"Multi-agent" in Windsurf 5, Claude Code Teams, and Devin: what each one actually does
Five tools shipped multi-agent coding inside two weeks in February. I have used four of them on real work for thirty days. They are not the same product.
amirteymoori.com
In this article
In February, every major AI-coding tool shipped some version of "multi-agent" inside two weeks. Grok Build (8 agents), Windsurf 5 (5 parallel agents), Claude Code Agent Teams, Codex CLI with the Agents SDK, Devin parallel sessions. I have used four of these for thirty days on real work — the codebase I am writing this column from. They are not the same product. The vocabulary is shared; the workflows are not.
The work I tested them on: a four-day refactor of a legacy permissions module, a 12-issue green-field feature ticket batch, and a one-day "fix the flaky test suite" sprint. All in a 240-file TypeScript repo with a Postgres backend and a CI pipeline that takes 14 minutes on green.

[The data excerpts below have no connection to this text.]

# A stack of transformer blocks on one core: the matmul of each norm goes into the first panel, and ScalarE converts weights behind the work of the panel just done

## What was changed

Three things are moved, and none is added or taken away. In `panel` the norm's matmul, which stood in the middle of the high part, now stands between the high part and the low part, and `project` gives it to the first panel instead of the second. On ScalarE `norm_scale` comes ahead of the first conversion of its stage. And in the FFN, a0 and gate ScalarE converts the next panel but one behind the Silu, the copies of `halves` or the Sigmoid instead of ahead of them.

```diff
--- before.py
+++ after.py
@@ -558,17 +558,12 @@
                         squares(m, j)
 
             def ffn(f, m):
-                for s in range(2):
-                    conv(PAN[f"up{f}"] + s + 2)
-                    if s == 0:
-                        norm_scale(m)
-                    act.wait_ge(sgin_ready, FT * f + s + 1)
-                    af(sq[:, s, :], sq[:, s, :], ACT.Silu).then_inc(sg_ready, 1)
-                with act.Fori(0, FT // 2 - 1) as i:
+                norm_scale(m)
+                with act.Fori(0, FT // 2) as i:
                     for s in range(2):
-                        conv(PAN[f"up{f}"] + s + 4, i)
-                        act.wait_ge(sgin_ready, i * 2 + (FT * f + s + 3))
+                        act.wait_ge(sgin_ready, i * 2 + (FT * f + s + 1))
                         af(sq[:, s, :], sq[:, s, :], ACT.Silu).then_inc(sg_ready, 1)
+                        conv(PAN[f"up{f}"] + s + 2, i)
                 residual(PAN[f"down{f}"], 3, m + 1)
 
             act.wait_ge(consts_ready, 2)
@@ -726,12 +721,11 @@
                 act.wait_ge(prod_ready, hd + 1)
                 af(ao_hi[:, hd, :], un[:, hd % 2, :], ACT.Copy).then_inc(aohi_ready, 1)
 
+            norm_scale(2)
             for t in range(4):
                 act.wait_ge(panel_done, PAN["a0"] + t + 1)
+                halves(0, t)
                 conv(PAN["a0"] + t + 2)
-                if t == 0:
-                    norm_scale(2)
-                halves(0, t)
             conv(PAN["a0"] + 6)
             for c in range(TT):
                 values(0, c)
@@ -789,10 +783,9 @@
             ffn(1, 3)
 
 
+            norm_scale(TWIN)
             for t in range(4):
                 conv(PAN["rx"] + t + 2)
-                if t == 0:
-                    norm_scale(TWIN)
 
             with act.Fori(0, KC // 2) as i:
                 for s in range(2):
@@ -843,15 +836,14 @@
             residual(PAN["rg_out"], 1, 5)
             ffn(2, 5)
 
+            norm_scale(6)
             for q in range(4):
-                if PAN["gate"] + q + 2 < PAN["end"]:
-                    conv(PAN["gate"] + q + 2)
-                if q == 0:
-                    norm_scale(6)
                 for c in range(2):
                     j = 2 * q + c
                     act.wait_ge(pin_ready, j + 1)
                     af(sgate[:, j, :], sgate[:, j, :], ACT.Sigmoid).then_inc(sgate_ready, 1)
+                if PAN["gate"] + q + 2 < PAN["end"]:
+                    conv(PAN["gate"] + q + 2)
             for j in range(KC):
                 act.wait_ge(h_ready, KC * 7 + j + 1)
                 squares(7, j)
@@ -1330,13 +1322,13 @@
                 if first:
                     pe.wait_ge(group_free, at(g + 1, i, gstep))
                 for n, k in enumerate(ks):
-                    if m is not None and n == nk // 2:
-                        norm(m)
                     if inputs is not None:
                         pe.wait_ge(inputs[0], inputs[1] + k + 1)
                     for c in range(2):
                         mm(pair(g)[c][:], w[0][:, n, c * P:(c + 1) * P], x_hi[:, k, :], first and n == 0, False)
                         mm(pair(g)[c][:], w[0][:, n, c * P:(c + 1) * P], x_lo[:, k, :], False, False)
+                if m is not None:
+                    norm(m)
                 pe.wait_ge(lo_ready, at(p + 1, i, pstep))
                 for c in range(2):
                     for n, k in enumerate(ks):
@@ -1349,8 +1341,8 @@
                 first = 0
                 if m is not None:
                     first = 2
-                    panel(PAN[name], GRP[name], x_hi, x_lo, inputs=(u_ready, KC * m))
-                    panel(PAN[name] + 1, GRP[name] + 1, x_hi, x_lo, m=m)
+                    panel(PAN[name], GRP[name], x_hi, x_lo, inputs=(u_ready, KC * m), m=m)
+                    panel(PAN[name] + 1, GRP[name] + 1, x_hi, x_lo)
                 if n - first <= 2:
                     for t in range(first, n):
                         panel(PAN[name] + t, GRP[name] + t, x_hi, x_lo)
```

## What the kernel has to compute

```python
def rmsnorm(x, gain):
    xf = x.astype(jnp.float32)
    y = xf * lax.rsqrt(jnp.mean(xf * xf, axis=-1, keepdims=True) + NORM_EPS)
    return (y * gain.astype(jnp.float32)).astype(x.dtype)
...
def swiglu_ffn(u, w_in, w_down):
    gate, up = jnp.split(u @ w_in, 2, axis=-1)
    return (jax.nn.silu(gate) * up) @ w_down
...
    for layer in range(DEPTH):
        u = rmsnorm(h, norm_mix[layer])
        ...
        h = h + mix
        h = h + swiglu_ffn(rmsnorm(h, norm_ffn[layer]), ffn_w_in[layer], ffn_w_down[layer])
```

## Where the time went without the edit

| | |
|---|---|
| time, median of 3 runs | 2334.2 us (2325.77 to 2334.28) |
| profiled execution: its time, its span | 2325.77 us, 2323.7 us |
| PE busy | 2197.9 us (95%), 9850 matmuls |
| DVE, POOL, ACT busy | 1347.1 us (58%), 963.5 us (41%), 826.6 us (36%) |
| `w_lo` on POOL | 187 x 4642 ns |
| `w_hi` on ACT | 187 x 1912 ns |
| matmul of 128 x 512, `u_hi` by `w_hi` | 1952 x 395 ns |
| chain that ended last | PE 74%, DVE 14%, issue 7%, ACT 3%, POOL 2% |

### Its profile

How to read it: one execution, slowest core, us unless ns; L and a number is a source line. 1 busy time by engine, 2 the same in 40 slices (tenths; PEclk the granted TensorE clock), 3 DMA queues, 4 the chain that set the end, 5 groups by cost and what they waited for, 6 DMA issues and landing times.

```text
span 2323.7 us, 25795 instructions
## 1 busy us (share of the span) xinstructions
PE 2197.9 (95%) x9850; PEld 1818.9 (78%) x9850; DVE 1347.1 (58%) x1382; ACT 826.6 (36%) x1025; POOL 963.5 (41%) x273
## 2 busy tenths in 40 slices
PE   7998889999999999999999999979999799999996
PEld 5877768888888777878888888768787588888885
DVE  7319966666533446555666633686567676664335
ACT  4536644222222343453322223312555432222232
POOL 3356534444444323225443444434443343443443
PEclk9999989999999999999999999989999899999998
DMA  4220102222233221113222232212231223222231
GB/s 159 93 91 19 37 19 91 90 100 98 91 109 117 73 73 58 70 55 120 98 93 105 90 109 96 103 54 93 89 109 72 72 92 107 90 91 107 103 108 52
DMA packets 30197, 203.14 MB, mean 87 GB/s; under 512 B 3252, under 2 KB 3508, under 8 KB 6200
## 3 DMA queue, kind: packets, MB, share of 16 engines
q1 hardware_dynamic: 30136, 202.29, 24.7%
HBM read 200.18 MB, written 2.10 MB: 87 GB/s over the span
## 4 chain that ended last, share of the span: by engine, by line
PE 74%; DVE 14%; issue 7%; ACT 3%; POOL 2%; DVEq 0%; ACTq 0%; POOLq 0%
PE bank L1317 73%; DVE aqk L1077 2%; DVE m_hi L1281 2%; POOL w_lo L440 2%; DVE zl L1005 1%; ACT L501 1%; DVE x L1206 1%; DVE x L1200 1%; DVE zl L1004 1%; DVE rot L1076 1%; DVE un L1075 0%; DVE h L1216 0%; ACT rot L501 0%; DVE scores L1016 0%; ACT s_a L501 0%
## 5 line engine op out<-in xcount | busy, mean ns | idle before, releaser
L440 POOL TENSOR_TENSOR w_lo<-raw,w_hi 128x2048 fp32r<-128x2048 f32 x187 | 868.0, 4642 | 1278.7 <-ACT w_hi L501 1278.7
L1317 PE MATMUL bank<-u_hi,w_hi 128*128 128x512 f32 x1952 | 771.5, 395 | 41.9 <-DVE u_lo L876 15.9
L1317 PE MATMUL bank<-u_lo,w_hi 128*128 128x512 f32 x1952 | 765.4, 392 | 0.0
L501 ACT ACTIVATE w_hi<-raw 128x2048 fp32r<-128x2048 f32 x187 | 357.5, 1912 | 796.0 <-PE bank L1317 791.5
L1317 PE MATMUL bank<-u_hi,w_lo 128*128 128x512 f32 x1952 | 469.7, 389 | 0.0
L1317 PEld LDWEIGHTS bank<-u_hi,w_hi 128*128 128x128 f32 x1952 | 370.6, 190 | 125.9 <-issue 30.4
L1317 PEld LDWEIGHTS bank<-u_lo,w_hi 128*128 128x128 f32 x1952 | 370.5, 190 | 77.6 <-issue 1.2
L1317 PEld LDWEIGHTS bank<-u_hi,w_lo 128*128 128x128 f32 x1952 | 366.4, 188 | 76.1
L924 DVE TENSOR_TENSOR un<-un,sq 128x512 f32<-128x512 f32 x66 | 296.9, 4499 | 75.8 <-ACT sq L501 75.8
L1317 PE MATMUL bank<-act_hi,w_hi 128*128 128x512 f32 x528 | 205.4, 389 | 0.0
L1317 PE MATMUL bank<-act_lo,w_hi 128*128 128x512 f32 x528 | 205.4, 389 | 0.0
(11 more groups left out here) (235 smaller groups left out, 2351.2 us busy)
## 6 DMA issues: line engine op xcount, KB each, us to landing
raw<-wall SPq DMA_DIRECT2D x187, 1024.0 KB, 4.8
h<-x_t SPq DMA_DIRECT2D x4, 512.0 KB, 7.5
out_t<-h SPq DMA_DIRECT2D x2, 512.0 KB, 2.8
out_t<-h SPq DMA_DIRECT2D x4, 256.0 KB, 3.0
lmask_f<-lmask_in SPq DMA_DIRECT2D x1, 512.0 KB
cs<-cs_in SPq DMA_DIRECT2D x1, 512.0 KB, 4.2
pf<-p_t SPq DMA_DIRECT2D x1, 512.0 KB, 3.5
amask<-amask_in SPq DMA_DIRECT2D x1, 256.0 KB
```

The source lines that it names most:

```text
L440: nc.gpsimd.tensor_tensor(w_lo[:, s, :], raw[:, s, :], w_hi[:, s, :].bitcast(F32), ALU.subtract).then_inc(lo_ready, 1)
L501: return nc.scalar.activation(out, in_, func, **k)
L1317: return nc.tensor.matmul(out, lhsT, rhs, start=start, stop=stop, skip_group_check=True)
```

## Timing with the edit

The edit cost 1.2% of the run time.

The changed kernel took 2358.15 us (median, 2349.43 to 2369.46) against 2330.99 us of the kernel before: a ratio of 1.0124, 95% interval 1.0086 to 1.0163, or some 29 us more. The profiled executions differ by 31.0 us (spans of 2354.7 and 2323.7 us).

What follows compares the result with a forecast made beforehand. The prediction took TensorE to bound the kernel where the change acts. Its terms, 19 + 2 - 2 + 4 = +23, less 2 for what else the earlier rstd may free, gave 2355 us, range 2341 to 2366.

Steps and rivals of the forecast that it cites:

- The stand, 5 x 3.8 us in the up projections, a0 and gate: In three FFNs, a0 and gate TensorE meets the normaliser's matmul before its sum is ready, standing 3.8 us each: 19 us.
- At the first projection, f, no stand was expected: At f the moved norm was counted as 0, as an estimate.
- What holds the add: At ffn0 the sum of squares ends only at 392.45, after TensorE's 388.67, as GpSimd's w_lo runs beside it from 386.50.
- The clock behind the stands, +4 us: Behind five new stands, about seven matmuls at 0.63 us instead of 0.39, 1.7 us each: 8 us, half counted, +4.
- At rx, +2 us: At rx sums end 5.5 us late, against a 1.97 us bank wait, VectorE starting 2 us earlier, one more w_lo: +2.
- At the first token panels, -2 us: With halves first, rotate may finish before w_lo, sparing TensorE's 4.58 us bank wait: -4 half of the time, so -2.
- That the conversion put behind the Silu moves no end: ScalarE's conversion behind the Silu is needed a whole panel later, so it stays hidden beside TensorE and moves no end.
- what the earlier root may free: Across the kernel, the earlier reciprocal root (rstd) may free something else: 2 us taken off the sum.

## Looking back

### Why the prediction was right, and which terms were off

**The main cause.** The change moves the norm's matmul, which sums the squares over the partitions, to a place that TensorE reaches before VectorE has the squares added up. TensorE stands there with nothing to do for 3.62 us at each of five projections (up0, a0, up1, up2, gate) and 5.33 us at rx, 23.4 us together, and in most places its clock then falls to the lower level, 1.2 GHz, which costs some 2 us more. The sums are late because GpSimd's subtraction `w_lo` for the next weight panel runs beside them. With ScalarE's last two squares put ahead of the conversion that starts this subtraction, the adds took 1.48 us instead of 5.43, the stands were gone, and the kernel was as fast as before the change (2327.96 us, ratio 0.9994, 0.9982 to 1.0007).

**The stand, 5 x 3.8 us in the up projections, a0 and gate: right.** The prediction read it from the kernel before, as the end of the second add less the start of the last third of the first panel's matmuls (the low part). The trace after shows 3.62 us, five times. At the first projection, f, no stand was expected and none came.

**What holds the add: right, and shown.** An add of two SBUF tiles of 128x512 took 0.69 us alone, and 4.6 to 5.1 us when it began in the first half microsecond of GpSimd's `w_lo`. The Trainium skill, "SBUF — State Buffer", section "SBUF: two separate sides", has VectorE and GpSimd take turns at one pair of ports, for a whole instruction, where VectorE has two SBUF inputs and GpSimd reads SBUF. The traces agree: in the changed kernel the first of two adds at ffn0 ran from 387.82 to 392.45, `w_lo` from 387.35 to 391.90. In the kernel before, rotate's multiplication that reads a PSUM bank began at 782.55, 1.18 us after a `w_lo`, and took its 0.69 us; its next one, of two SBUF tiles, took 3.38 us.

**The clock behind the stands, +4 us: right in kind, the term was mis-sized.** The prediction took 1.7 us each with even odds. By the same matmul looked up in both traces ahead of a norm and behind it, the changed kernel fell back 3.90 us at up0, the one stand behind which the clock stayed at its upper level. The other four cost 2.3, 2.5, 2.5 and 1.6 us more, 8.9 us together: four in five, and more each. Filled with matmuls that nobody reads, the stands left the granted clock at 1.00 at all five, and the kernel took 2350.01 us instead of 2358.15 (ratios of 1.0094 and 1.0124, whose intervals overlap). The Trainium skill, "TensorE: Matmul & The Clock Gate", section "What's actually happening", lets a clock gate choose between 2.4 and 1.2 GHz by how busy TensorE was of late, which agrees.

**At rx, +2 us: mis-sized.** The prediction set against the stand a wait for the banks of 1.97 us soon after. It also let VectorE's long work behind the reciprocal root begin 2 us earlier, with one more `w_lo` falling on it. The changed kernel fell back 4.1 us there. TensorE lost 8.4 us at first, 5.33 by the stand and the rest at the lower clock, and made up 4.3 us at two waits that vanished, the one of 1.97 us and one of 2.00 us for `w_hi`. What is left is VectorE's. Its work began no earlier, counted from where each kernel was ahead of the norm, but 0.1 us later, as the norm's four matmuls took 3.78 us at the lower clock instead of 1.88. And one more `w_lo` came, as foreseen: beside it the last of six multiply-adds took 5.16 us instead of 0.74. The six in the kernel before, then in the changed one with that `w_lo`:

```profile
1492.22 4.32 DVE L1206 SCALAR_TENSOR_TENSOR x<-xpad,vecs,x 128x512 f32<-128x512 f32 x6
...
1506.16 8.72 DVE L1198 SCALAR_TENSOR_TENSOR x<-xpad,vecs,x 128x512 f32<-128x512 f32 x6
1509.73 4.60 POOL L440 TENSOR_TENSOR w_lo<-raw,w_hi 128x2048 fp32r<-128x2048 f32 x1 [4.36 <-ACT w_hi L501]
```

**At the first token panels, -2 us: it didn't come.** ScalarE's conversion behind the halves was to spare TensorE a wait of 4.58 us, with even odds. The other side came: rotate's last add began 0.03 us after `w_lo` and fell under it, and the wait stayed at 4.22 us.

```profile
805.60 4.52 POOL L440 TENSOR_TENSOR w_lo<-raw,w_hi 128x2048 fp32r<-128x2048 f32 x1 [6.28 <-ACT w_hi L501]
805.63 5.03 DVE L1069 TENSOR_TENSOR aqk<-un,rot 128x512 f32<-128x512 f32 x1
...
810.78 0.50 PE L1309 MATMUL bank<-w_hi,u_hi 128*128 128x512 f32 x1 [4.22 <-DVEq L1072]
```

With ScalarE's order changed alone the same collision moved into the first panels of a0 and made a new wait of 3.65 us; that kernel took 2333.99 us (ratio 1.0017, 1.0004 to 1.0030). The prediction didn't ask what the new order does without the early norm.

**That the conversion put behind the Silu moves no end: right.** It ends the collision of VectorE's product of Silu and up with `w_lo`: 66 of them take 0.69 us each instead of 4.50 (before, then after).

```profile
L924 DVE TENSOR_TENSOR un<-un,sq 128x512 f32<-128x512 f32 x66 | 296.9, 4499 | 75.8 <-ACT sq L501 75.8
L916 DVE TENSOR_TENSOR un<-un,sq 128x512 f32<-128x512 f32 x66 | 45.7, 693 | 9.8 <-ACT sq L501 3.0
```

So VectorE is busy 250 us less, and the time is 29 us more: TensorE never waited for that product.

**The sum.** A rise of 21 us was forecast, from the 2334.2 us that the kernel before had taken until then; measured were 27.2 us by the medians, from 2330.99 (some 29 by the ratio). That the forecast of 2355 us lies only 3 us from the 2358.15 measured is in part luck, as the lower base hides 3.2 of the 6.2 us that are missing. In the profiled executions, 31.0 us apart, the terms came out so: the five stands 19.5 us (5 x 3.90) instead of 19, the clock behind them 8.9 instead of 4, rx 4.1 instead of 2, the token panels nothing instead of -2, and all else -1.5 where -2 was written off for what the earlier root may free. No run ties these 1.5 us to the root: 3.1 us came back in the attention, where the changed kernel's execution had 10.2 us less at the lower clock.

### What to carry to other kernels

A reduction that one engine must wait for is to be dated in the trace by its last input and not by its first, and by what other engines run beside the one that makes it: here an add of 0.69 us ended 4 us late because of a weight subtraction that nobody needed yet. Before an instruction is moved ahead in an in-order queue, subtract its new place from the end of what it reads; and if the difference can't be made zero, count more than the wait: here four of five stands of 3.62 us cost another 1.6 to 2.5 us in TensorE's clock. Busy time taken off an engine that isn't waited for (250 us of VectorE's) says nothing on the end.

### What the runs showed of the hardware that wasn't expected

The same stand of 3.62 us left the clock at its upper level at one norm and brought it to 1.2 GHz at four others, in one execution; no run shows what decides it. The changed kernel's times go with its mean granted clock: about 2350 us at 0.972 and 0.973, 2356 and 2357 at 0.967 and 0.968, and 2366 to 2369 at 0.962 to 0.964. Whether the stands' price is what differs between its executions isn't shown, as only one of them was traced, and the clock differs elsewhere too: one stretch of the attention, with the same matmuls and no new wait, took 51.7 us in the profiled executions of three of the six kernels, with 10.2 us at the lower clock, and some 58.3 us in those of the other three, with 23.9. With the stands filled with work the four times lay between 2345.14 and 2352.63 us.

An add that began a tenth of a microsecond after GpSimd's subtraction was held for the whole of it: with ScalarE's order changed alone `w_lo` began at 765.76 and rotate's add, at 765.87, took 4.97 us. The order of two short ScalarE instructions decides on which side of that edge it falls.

Windsurf 5: 5 parallel agents on the same codebase
Windsurf's implementation is the simplest of the four to describe. You run /agents new on a checkout, the IDE forks the working tree under the hood (it does not check out a new branch — it uses git worktree), and each agent gets its own task description and merges back via PR. The model is good. The shared-cache layer that lets the five agents not re-read the same files five times is genuinely good. The thing it does not do is coordinate: agent 3 and agent 4 will both happily edit the same file and then fight each other in the PR review. The tool surfaces the conflict; it does not prevent it.
Claude Code Agent Teams
Claude Code's "Teams" is the most opinionated of the four. You define a team with explicit roles — implementer, reviewer, tester — and the agents run in a pipeline rather than in parallel. The implementer writes a draft, the reviewer comments, the tester runs the suite, and the implementer iterates. On the four-day refactor task, this took longer in wall-clock time than Windsurf 5 (10 hours vs. 6) and produced a better PR. On the 12-issue ticket batch, it was the wrong choice — pipeline-shaped work does not parallelize across tickets.
Devin parallel sessions
Devin's parallel sessions are the easiest to start and the hardest to monitor. You file a ticket; you get a PR back in some number of hours. On the green-field batch, this was excellent — 11 of 12 tickets came back with mergeable PRs and one I had to ask for changes on. On the refactor, Devin made architectural choices I had to undo, and I did not see them happen. Visibility is the trade.
When to use which
- Windsurf 5 — when the work parallelizes across files and you can review five PRs.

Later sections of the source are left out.